Règle n° 2 : Vérifier la météo.

C’est sûr que tout photographe, amateur ou professionnel, paysagiste ou non, sait que les conditions météorologiques ont une influence certaine sur le rendement des prises de vue. En fait, les journées claires et ensoleillées avec quelques nuages blancs sont idéales pour photographier les levers et les couchers de soleil, tandis que les jours nuageux sont parfaits pour les paysages dominés par l’eau, comme la côte et les chutes d’eau. Dans ce dernier cas, une faible luminosité peut vous permettre de régler des vitesses d’obturation beaucoup plus lentes, et de capturer le mouvement de l’eau (rendu encore plus beau si vous utilisez certains filtres comme le filtre neutre qui vous permet d’utiliser des vitesses d’obturation plus longues).

Règle n° 3 : objectif.

Afin d’obtenir un rendu maximal des détails et une bonne profondeur de champ, comme c’est généralement le cas en photographie de paysage, il est préférable de prendre des photos en mode Av et de régler une ouverture très étroite (f/16 ou f/22) pour rendre le PdC aussi net que possible. L’utilisation d’un objectif grand-angle permet d’avoir un PdC plus grand et de cadrer beaucoup plus d’éléments dans la scène. En fait, s’il est nécessaire d’utiliser un 24 mm, vous pouvez avoir un angle de champ d’environ 84 degrés, qui devient 111 avec le 15 mm. Et ici, d’après mon expérience personnelle, il faut toujours garder la ligne d’horizon sous contrôle en raison de l’inclinaison de la perspective qu’elle subit dans l’objectif grand-angle. Sinon, si l’on veut augmenter le grossissement, réduire l’angle de vue, exclure des éléments perturbateurs dans la composition au détriment d’une éventuelle compression de la perspective donnée par l’objectif, on peut aussi opter pour un téléobjectif.

Règle n° 4 : Le trépied.

Pour obtenir une bonne exposition, après avoir réglé une très petite ouverture, il faut avoir des vitesses d’obturation très lentes. Tellement lent qu’il serait impossible d’obtenir une image nette et à main levée. Il est important d’emporter un trépied solide.

Règle n° 5 : Focus.

Le point sur lequel il est nécessaire de se concentrer est la zone la plus nette et donc celle qui a le plus d’impact.
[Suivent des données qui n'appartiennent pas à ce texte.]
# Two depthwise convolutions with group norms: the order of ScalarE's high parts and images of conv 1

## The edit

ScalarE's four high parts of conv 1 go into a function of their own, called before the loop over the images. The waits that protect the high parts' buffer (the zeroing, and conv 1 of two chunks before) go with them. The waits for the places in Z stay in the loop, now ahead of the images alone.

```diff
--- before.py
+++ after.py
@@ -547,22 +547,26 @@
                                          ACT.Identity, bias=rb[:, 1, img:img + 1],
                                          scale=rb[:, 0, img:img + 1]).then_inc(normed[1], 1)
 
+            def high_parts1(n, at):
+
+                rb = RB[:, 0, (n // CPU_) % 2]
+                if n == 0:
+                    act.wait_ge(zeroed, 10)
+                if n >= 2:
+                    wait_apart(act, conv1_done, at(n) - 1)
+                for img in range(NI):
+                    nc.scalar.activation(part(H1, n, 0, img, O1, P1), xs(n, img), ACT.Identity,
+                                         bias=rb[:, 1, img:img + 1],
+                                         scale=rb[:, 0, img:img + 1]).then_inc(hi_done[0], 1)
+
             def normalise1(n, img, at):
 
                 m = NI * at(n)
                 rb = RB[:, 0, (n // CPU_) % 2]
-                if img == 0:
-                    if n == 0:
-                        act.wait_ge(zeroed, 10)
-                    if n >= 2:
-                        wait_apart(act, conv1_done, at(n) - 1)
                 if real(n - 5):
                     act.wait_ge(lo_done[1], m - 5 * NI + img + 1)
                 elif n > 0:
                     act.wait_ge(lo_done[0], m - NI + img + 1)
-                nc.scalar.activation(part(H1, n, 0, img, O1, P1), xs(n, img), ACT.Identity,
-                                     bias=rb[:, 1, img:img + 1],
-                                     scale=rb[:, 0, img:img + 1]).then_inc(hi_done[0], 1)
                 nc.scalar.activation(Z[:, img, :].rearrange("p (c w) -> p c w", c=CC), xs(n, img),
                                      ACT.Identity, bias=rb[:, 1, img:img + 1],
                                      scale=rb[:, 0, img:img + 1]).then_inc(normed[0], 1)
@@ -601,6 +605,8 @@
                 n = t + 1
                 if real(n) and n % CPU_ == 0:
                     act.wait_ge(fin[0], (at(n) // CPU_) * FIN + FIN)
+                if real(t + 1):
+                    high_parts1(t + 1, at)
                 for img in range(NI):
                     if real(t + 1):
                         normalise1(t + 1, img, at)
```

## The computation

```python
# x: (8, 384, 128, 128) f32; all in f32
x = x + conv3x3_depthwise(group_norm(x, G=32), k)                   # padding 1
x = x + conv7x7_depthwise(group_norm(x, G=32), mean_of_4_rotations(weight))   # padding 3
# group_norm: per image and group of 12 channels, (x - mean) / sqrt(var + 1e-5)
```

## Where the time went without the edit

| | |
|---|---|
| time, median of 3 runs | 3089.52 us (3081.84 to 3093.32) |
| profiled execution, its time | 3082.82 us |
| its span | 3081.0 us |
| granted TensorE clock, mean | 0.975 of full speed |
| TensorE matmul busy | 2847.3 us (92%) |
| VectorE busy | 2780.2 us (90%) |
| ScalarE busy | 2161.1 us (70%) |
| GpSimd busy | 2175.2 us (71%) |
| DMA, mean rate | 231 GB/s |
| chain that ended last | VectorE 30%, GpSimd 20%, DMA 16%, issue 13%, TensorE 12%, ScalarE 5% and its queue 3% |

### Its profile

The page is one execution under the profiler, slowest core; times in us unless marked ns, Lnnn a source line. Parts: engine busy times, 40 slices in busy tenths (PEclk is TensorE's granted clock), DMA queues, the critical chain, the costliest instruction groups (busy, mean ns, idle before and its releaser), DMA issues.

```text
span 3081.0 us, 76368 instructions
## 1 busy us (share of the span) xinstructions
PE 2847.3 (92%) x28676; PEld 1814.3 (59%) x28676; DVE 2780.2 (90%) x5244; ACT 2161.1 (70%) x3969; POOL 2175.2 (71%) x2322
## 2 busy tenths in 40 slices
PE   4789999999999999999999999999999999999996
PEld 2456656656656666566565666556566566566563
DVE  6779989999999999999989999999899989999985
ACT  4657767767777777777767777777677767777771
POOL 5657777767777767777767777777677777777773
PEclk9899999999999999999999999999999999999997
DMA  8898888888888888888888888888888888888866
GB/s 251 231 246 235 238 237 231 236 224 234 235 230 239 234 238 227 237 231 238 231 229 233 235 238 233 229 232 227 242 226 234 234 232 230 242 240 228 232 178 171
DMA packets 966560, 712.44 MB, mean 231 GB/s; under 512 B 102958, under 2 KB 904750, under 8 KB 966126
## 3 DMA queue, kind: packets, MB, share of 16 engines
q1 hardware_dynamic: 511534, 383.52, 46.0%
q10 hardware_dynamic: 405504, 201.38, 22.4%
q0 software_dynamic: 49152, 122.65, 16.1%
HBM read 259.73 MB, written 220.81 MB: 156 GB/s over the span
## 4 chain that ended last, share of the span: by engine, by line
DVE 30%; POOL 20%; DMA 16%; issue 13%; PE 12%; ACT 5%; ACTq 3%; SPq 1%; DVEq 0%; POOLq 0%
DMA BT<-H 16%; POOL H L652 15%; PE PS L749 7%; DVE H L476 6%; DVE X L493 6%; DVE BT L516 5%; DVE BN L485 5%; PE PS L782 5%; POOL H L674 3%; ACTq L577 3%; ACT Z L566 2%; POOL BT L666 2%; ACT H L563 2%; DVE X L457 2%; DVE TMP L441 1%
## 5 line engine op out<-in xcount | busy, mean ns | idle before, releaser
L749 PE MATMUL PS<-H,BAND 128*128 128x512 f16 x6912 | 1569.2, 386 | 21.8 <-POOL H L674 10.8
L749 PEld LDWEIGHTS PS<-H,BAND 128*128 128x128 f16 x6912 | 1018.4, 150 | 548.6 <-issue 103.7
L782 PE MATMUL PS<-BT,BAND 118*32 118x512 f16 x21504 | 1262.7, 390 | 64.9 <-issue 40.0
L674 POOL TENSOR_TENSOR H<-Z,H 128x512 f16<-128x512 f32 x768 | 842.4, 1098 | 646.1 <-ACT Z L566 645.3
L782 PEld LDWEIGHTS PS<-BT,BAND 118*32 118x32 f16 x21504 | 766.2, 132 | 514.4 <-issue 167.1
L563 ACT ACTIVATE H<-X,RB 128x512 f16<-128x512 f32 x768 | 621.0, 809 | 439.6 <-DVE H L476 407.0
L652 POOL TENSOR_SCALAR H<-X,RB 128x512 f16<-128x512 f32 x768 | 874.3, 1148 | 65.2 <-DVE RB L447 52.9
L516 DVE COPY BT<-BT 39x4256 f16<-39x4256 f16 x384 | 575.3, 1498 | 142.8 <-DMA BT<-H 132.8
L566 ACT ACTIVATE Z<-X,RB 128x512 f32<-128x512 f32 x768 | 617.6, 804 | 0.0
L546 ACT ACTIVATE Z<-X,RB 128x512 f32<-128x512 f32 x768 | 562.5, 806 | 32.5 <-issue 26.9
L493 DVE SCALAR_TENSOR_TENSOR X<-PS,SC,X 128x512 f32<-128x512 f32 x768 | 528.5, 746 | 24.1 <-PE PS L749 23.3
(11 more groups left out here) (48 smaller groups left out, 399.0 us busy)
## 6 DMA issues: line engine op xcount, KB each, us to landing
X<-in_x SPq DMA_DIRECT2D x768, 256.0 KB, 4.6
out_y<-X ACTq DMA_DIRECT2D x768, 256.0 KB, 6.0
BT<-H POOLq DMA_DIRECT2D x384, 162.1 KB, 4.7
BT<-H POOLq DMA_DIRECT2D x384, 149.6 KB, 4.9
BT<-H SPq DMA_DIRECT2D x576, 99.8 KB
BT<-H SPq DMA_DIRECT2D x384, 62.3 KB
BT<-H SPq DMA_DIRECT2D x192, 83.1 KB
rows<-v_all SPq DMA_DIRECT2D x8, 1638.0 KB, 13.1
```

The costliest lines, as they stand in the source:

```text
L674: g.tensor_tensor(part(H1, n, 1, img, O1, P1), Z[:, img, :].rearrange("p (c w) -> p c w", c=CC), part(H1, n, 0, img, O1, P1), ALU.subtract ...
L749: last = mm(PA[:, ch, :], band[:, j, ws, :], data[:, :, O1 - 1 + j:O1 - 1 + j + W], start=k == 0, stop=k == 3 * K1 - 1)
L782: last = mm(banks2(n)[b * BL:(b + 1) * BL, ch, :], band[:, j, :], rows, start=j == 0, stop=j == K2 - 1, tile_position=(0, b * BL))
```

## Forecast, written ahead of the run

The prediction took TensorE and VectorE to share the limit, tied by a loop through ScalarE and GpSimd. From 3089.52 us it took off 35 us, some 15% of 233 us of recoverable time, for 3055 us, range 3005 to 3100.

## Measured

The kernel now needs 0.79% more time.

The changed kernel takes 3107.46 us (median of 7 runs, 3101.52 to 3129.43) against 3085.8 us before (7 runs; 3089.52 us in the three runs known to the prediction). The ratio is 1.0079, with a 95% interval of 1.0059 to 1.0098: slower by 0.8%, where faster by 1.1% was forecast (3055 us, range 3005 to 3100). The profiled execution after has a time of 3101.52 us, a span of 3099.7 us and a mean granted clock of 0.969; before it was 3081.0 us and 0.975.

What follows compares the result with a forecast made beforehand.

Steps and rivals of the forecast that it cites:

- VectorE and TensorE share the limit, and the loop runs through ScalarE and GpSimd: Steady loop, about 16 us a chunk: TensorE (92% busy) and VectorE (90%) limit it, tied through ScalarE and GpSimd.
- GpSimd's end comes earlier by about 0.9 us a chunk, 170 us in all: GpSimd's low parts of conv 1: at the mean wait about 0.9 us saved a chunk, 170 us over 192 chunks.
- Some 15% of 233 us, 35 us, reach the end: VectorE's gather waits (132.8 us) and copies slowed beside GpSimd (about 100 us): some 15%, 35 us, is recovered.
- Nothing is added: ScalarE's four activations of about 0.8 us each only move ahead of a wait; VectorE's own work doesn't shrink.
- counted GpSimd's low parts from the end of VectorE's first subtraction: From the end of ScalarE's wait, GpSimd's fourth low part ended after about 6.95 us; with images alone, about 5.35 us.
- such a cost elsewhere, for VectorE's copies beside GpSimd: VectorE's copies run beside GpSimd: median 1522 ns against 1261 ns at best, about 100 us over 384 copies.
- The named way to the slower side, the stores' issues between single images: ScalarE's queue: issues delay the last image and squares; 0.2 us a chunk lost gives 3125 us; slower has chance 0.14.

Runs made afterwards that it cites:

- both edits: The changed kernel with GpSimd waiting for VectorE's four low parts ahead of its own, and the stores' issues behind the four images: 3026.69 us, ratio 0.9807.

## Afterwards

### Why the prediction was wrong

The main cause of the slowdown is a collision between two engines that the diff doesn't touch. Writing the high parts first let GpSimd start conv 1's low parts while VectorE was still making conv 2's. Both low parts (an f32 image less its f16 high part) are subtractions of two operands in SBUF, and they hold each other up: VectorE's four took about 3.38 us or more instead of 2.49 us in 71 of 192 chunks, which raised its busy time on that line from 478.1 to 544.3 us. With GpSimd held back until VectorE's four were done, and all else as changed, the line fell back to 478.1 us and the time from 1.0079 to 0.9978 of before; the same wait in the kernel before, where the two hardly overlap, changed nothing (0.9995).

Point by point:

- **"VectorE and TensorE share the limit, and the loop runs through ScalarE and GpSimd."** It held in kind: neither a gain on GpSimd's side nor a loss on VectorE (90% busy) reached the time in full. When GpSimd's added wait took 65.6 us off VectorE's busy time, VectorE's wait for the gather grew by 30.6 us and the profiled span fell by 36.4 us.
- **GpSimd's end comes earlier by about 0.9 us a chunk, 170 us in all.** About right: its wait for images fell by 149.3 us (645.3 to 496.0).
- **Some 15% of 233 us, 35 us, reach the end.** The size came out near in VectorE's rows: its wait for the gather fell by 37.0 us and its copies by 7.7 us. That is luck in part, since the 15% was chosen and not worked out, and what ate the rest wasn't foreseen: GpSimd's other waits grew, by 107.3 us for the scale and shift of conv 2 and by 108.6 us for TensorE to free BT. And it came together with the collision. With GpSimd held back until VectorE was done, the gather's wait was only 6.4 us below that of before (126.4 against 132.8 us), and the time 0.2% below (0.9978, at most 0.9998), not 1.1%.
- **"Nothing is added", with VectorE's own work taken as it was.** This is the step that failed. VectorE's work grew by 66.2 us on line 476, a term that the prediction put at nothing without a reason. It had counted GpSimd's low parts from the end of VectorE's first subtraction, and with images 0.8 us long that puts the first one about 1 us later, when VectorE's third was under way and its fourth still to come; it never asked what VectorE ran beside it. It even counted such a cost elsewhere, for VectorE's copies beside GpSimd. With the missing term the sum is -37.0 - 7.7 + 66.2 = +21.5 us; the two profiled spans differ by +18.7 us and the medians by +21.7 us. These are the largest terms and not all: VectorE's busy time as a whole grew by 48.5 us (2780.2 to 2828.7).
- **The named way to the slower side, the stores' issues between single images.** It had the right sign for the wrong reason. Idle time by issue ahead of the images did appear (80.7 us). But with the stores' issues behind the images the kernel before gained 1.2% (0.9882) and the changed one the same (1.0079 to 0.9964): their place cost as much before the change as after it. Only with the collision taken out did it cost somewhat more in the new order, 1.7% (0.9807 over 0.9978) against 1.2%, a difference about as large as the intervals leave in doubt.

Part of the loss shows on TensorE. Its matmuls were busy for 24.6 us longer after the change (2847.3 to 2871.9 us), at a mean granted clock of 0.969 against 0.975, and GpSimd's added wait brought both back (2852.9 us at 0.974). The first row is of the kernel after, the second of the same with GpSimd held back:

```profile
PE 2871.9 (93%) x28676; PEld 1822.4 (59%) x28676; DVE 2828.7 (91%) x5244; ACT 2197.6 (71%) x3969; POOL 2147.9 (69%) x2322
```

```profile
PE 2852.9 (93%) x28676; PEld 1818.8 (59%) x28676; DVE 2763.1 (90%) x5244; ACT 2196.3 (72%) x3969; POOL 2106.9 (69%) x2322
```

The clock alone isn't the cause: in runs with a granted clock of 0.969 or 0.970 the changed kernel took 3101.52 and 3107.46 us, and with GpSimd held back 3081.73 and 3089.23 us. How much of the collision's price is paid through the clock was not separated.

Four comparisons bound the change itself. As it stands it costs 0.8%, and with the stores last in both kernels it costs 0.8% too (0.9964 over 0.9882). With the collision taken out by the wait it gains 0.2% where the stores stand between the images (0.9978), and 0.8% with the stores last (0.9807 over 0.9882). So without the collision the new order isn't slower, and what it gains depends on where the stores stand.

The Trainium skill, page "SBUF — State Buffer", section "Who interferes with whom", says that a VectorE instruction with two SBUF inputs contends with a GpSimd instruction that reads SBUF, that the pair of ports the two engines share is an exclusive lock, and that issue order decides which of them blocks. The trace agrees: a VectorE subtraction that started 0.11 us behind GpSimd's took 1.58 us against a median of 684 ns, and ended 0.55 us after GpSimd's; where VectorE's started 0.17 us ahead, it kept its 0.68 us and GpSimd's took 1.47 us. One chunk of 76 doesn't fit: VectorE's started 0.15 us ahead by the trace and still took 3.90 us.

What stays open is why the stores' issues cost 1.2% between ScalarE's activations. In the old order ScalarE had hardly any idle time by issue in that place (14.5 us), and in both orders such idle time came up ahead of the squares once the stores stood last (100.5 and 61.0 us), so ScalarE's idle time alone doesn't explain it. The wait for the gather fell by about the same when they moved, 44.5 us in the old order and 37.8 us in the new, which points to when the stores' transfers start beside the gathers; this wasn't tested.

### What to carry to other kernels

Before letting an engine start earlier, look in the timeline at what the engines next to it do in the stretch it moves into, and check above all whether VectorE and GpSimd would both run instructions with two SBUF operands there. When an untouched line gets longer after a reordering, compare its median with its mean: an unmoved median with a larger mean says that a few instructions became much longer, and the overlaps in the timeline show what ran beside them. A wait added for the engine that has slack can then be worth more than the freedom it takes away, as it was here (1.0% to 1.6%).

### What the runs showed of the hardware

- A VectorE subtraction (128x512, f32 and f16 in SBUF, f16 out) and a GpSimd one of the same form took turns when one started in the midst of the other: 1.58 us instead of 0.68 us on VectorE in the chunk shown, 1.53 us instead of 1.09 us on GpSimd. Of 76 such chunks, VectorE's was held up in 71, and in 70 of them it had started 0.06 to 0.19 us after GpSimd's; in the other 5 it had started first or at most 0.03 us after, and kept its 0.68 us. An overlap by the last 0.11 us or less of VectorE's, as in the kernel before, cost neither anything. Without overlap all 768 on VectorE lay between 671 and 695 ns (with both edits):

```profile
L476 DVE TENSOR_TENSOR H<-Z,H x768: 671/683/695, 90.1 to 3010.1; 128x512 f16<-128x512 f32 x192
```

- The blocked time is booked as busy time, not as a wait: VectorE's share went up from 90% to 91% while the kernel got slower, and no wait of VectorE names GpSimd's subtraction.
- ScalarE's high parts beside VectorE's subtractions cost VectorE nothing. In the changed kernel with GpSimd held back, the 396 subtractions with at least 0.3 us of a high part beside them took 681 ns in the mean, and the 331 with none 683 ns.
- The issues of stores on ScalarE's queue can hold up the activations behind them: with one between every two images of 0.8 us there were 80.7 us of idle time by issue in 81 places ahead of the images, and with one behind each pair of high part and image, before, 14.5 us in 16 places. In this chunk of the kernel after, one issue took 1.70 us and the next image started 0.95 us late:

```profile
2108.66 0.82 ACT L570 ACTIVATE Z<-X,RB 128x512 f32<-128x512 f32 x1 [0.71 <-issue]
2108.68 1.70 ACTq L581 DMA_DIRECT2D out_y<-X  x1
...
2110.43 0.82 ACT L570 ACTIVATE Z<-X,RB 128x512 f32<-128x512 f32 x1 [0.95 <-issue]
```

L’article se lit comme suit : « .fixer manuellement un point aF et essayer de suivre la règle de la mise au point à un tiers du cadre en partant du haut, et pas nécessairement au tiers inférieur du premier étage qui va vers l’horizon, comme on dit parfois pour créer différents plans de mise au point qui mènent à l’horizon ». L’important dans ce cas sera également de raisonner au premier plan, bien que le paysage soit vaste et distant, pour toujours augmenter le sentiment de profondeur de la prise de vue.

Règle n° 6 : Prise de vue à distance.

Lorsque l’appareil est fixé sur un trépied, le simple fait d’appuyer sur le déclencheur peut nuire à la réussite de l’image. Il est donc recommandé de filmer avec une télécommande avec ou sans fil.

Règle n° 7 : Suivre les lignes directrices.

Après avoir décidé des gros plans et du point à mettre en évidence, il peut être pertinent de suivre les lignes du paysage.

Règle n° 8 : Règle relative aux tiers.

Imaginant le cadrage divisé en neuf sections égales par une paire de lignes équidistantes, verticales et horizontales, il faut positionner les éléments qui vous intéressent le plus à l’un des points d’intersection de ces lignes. De cette façon, il se crée plus de dynamisme et d’harmonie.

Règle n° 9 : Le premier et le deuxième étage.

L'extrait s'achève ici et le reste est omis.